# [Given data]
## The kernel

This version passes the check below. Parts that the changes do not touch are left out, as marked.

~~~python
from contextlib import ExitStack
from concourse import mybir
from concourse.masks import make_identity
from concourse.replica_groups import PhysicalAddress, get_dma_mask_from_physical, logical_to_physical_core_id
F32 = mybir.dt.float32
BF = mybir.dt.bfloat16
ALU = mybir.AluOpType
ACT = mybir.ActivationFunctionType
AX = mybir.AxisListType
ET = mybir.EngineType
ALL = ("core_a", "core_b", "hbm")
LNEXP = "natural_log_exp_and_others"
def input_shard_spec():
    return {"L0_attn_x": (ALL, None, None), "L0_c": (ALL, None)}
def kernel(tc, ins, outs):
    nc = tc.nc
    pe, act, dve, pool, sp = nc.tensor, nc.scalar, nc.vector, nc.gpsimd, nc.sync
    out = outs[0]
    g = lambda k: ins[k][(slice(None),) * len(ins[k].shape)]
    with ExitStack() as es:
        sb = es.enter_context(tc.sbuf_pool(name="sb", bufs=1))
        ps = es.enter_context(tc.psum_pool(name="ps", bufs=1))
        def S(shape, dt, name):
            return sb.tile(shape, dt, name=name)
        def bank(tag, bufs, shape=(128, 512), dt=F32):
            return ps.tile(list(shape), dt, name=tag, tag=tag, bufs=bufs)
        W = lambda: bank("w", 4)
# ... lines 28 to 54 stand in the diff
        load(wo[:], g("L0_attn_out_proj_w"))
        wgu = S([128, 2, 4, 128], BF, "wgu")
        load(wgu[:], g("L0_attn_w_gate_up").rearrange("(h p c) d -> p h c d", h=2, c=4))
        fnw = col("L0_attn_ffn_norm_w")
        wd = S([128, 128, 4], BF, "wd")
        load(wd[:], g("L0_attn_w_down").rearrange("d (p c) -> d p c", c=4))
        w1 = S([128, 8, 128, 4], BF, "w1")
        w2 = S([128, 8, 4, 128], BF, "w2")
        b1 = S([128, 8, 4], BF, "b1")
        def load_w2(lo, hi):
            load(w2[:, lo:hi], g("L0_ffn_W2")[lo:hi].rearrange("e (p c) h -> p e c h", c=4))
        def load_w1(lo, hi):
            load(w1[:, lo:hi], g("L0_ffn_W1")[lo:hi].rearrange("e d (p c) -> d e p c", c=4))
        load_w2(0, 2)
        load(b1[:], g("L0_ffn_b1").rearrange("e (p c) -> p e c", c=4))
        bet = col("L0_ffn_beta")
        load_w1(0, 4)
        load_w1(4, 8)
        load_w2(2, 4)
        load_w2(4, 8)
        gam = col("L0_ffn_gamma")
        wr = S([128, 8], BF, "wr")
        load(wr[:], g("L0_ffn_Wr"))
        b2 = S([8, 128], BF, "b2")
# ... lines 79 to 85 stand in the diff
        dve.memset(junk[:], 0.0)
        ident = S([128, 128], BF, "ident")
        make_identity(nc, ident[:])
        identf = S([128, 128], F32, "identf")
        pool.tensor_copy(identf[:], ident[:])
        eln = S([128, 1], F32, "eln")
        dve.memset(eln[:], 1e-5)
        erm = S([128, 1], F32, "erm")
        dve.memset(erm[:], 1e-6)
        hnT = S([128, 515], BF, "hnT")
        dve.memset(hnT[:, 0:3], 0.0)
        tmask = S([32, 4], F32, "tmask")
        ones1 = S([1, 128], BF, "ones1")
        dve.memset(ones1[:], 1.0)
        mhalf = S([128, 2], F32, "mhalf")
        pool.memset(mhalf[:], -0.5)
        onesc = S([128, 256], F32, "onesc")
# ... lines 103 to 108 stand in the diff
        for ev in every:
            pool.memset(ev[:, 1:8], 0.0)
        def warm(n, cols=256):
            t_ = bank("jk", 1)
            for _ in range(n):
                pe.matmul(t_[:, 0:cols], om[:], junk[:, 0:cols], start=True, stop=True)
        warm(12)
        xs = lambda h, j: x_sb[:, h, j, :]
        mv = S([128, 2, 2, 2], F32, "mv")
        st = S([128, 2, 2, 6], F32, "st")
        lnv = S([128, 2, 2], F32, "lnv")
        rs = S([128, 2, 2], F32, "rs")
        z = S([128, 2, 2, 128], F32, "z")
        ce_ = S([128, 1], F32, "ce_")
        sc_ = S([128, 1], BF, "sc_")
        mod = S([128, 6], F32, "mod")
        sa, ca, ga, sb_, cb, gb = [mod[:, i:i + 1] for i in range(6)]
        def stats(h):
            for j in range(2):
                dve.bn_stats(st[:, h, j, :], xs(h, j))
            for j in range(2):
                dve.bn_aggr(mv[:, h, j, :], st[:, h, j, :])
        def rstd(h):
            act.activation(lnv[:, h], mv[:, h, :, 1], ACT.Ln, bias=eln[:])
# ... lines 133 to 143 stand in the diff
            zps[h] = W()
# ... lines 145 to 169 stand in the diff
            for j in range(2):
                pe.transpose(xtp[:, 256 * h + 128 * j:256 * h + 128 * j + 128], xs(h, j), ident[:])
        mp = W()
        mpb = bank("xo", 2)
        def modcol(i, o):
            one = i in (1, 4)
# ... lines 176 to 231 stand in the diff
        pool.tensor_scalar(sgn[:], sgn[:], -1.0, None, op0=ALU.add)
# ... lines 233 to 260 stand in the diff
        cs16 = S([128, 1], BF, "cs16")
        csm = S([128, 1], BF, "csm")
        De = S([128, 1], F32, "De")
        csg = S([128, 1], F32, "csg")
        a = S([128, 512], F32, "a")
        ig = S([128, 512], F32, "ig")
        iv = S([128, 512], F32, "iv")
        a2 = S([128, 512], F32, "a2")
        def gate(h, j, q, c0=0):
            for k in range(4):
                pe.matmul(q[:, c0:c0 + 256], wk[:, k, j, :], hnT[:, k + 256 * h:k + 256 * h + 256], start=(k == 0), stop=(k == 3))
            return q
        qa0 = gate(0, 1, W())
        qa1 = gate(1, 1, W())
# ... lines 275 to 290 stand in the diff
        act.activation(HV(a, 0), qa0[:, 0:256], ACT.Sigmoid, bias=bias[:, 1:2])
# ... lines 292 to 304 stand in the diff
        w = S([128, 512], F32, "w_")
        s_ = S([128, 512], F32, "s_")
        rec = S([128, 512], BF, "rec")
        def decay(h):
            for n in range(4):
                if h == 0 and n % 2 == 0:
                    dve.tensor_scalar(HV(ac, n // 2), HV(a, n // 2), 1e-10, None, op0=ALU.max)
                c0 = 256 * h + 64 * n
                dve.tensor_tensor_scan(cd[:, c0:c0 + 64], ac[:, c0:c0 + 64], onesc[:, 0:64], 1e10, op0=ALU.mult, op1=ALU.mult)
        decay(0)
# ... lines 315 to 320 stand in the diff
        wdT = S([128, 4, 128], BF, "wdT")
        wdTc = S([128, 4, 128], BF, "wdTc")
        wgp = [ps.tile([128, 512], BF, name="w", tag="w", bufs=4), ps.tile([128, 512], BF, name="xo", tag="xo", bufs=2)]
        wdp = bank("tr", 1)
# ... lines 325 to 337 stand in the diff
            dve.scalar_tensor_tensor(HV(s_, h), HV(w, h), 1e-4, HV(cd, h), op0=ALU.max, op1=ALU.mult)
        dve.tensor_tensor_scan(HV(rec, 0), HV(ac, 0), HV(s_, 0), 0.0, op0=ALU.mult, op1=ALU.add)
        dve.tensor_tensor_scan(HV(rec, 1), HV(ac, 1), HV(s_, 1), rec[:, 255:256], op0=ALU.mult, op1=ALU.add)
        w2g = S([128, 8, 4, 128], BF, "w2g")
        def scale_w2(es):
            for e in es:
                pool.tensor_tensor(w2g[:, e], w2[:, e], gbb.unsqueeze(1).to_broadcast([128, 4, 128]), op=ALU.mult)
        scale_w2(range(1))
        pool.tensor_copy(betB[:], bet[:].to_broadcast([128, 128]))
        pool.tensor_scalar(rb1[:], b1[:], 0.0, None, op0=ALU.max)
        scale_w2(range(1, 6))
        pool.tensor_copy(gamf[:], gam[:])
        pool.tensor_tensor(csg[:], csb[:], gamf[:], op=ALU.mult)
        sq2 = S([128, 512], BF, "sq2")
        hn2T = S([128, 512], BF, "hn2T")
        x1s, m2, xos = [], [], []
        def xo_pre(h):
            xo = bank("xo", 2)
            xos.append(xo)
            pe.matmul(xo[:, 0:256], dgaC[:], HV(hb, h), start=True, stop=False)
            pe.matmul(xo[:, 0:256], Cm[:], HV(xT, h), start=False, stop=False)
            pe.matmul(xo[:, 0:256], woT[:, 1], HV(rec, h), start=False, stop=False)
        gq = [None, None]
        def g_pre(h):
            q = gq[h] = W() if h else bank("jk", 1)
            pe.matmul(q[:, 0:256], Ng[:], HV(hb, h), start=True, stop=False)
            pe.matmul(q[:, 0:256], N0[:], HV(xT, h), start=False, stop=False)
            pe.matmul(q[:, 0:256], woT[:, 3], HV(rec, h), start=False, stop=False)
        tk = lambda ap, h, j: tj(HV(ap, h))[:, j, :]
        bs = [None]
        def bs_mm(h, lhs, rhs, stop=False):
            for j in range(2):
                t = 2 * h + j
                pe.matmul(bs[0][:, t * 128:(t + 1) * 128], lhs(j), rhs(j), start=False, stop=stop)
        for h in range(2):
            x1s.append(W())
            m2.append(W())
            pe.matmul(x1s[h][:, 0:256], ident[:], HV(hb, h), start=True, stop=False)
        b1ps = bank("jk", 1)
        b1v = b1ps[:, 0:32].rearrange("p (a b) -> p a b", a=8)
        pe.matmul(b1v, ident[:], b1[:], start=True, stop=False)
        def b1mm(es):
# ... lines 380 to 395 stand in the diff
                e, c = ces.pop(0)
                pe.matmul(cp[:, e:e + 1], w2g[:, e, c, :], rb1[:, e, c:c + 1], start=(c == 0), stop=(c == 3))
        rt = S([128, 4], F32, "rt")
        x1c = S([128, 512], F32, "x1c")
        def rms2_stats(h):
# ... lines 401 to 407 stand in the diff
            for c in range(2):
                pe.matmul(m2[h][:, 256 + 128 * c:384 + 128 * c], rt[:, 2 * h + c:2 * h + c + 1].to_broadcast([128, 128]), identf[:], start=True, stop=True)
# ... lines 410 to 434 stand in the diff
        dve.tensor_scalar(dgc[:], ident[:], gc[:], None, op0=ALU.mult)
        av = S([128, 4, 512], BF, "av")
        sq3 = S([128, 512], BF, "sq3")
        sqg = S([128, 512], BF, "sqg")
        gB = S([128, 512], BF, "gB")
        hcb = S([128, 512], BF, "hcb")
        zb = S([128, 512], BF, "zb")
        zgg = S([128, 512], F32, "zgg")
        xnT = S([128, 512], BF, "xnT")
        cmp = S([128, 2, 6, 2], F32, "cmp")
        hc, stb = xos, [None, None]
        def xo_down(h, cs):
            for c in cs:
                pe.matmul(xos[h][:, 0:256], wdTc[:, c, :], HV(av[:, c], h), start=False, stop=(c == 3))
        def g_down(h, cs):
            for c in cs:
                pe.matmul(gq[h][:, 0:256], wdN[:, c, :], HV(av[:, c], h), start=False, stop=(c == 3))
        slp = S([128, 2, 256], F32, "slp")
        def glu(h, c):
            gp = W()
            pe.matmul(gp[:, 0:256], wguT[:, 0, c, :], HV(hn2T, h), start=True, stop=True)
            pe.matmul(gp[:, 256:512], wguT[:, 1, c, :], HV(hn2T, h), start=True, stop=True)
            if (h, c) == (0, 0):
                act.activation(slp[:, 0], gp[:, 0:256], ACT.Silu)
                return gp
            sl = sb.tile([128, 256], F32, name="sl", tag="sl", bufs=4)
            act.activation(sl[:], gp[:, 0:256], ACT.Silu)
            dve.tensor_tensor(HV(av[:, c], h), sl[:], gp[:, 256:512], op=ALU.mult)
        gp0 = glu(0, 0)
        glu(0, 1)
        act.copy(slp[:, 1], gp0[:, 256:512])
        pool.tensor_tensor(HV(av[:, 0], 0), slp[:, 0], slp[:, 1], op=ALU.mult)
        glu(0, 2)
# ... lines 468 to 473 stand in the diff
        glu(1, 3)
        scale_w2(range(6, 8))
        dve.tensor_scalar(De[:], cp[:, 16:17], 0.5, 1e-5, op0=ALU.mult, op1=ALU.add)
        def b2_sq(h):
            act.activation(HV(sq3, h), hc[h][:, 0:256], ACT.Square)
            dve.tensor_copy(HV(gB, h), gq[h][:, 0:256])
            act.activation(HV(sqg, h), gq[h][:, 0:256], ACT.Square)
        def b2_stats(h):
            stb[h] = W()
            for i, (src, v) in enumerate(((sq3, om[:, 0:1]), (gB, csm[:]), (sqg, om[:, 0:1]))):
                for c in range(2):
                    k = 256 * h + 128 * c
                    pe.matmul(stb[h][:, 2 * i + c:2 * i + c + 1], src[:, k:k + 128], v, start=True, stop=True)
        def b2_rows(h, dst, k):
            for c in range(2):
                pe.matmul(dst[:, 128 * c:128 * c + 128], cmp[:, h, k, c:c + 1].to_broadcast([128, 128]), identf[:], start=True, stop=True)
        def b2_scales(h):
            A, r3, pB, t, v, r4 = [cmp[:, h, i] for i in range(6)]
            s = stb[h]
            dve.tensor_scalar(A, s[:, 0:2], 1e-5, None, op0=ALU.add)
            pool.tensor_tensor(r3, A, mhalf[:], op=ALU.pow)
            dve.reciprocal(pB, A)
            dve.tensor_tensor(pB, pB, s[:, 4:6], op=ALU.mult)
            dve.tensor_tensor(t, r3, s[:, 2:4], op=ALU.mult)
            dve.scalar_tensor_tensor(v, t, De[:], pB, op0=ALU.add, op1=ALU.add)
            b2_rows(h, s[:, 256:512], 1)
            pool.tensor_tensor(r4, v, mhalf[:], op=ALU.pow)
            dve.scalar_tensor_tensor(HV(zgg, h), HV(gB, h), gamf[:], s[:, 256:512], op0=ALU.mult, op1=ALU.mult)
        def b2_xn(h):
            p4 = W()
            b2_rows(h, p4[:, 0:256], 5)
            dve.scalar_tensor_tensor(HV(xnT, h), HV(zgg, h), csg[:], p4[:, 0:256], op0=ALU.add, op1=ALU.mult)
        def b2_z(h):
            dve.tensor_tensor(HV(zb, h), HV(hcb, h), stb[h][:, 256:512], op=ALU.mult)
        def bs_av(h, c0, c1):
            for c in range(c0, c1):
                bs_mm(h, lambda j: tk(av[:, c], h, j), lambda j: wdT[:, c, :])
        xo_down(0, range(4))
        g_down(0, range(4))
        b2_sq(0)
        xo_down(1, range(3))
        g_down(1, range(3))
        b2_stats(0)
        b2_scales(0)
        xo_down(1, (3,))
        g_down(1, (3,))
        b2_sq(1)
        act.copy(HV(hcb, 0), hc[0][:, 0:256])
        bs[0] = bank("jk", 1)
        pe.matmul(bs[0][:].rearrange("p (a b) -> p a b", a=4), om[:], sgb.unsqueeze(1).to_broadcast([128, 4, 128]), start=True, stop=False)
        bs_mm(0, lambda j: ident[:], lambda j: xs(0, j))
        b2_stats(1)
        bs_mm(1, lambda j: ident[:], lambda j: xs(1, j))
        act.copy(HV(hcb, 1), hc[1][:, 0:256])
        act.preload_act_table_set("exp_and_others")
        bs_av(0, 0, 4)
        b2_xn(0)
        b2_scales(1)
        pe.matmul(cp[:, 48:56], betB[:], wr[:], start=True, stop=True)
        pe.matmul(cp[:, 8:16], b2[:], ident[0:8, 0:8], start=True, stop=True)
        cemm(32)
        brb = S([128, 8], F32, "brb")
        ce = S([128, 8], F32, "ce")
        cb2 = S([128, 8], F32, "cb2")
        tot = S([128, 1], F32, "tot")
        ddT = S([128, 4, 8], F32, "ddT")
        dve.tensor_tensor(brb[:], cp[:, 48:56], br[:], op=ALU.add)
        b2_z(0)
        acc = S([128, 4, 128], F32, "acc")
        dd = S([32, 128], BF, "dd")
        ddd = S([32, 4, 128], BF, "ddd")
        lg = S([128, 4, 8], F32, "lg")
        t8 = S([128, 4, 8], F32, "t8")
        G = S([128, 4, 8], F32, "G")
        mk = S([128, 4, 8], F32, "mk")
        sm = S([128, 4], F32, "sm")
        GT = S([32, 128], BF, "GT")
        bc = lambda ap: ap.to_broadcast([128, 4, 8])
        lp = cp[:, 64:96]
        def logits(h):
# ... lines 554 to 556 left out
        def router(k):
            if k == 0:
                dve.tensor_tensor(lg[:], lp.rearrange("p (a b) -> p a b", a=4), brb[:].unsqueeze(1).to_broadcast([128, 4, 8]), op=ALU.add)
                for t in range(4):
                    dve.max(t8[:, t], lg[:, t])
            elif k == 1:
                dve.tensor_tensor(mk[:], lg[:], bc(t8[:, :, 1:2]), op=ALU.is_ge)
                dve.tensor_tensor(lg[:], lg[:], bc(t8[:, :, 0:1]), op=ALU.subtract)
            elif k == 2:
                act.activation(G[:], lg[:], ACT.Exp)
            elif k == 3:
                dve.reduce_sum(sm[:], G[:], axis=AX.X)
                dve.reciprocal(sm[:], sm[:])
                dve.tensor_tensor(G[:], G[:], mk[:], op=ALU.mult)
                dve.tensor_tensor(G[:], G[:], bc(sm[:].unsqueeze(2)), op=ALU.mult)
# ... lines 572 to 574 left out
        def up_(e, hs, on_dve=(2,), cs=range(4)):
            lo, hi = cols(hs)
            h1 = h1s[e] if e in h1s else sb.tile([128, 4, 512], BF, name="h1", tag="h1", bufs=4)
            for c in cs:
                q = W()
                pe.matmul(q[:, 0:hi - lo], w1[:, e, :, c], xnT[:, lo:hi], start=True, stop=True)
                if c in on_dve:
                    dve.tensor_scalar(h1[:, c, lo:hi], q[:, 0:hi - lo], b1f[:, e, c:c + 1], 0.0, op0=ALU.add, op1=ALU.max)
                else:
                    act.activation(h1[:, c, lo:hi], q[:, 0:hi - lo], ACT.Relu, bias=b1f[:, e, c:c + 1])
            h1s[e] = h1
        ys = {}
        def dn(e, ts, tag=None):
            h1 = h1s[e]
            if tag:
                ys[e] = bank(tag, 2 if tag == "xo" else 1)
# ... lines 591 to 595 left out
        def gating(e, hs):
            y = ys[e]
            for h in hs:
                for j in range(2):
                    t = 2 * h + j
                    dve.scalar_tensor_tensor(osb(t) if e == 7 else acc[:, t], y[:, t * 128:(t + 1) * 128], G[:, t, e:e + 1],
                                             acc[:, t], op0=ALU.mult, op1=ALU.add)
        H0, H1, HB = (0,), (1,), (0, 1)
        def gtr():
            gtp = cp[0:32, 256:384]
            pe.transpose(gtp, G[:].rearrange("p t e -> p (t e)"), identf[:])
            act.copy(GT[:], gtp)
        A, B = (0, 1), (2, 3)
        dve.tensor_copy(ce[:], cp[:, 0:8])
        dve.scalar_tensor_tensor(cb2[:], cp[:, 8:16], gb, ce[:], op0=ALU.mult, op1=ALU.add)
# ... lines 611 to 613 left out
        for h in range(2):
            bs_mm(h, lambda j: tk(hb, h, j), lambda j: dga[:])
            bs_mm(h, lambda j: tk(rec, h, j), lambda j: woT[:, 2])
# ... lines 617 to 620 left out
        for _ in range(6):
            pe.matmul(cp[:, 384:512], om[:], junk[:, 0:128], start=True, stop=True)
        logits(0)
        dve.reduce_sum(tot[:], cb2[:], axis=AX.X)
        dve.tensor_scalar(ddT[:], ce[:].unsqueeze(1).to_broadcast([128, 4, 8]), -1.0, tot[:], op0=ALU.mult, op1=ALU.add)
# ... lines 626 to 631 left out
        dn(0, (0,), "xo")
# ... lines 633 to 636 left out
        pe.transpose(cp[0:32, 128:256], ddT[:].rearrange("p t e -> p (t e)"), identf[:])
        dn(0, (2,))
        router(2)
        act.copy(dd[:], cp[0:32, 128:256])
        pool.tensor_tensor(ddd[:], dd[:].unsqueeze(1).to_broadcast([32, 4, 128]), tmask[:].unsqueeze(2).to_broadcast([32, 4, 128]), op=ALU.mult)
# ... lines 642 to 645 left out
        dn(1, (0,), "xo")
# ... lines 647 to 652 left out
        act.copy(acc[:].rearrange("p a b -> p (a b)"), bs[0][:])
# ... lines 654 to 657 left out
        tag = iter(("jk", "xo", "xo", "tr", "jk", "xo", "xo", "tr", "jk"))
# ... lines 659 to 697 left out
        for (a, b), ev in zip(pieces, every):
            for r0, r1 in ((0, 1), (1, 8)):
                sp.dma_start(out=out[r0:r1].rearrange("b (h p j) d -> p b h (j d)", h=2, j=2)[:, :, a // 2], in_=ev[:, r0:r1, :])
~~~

# [What is being asked]
Copy every line of the records above, starting with the first, up to and including the line containing "out = outs[0]".

# [Completed exercise]
## The kernel

This version passes the check below. Parts that the changes do not touch are left out, as marked.

~~~python
from contextlib import ExitStack
from concourse import mybir
from concourse.masks import make_identity
from concourse.replica_groups import PhysicalAddress, get_dma_mask_from_physical, logical_to_physical_core_id
F32 = mybir.dt.float32
BF = mybir.dt.bfloat16
ALU = mybir.AluOpType
ACT = mybir.ActivationFunctionType
AX = mybir.AxisListType
ET = mybir.EngineType
ALL = ("core_a", "core_b", "hbm")
LNEXP = "natural_log_exp_and_others"
def input_shard_spec():
    return {"L0_attn_x": (ALL, None, None), "L0_c": (ALL, None)}
def kernel(tc, ins, outs):
    nc = tc.nc
    pe, act, dve, pool, sp = nc.tensor, nc.scalar, nc.vector, nc.gpsimd, nc.sync
    out = outs[0]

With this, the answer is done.